她才十五歲,正是開朗明媚的年紀,雖然也過著不太歡樂的童年和青春期,但也沒有做過噩夢,只不過嫁進王府三四天光景,就做了這麼多值得她尖叫醒來深夜流淚的噩夢。
陳溪川總覺得自己和宴七中間有一層隔膜,可是無論他怎麼去做都無法揭開,宴七看似活潑單純,但卻很難看透她心裡的真實想法,這也讓陳溪川覺得難辦的很,直接去問宴七一向伶俐的嘴皮子上下一張就能整出無數個理由來,這些看似合理的理由卻更讓陳溪川覺得,宴七有更多的秘密需要自己去挖掘。

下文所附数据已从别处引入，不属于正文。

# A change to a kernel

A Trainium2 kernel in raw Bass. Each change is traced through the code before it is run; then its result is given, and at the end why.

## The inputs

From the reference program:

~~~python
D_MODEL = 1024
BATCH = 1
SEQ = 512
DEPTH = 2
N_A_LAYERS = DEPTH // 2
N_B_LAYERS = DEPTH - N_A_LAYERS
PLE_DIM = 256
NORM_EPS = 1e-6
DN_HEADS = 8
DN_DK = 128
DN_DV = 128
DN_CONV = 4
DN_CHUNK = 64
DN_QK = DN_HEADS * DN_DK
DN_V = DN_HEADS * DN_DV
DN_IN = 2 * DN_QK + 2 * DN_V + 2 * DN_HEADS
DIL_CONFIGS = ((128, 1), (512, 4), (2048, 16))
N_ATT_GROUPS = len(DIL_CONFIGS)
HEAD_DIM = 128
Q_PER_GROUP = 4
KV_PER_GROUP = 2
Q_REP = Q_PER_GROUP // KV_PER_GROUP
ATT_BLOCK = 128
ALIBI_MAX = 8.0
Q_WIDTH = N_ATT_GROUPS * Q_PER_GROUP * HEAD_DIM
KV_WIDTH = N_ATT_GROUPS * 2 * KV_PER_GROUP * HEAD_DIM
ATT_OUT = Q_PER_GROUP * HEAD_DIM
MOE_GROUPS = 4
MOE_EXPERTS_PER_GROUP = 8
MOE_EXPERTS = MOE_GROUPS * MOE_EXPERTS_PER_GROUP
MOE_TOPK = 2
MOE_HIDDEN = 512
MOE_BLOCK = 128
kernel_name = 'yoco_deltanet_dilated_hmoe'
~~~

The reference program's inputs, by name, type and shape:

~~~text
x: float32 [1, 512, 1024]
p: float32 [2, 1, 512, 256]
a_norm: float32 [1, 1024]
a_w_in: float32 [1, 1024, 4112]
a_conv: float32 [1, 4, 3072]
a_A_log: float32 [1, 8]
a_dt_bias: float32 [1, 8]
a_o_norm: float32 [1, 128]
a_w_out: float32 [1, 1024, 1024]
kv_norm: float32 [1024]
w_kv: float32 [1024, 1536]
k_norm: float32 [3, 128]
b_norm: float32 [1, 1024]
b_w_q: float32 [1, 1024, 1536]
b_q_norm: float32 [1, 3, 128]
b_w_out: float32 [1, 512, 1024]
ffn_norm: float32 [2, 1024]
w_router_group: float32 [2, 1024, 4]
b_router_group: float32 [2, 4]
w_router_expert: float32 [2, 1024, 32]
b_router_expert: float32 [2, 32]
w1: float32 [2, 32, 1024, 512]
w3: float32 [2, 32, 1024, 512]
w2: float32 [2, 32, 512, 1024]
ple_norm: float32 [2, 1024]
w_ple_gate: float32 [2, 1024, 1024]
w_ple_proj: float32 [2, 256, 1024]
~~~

“做噩夢看什麼大夫啊……”宴七小聲嘀咕了一句,突然想起白露的便秘來,這些事情自然不好當著陳溪川的面講,於是她趕快湊到管家耳邊偷偷說著麻煩請一位治療便秘的大夫。
陳溪川看著宴七鬼鬼祟祟和管家說這話,歪著頭想探聽點什麼時就看到宴七用力拍了拍管家的老肩:“我相信你!快去吧!”管家一副受了內傷的模樣匆匆離開了。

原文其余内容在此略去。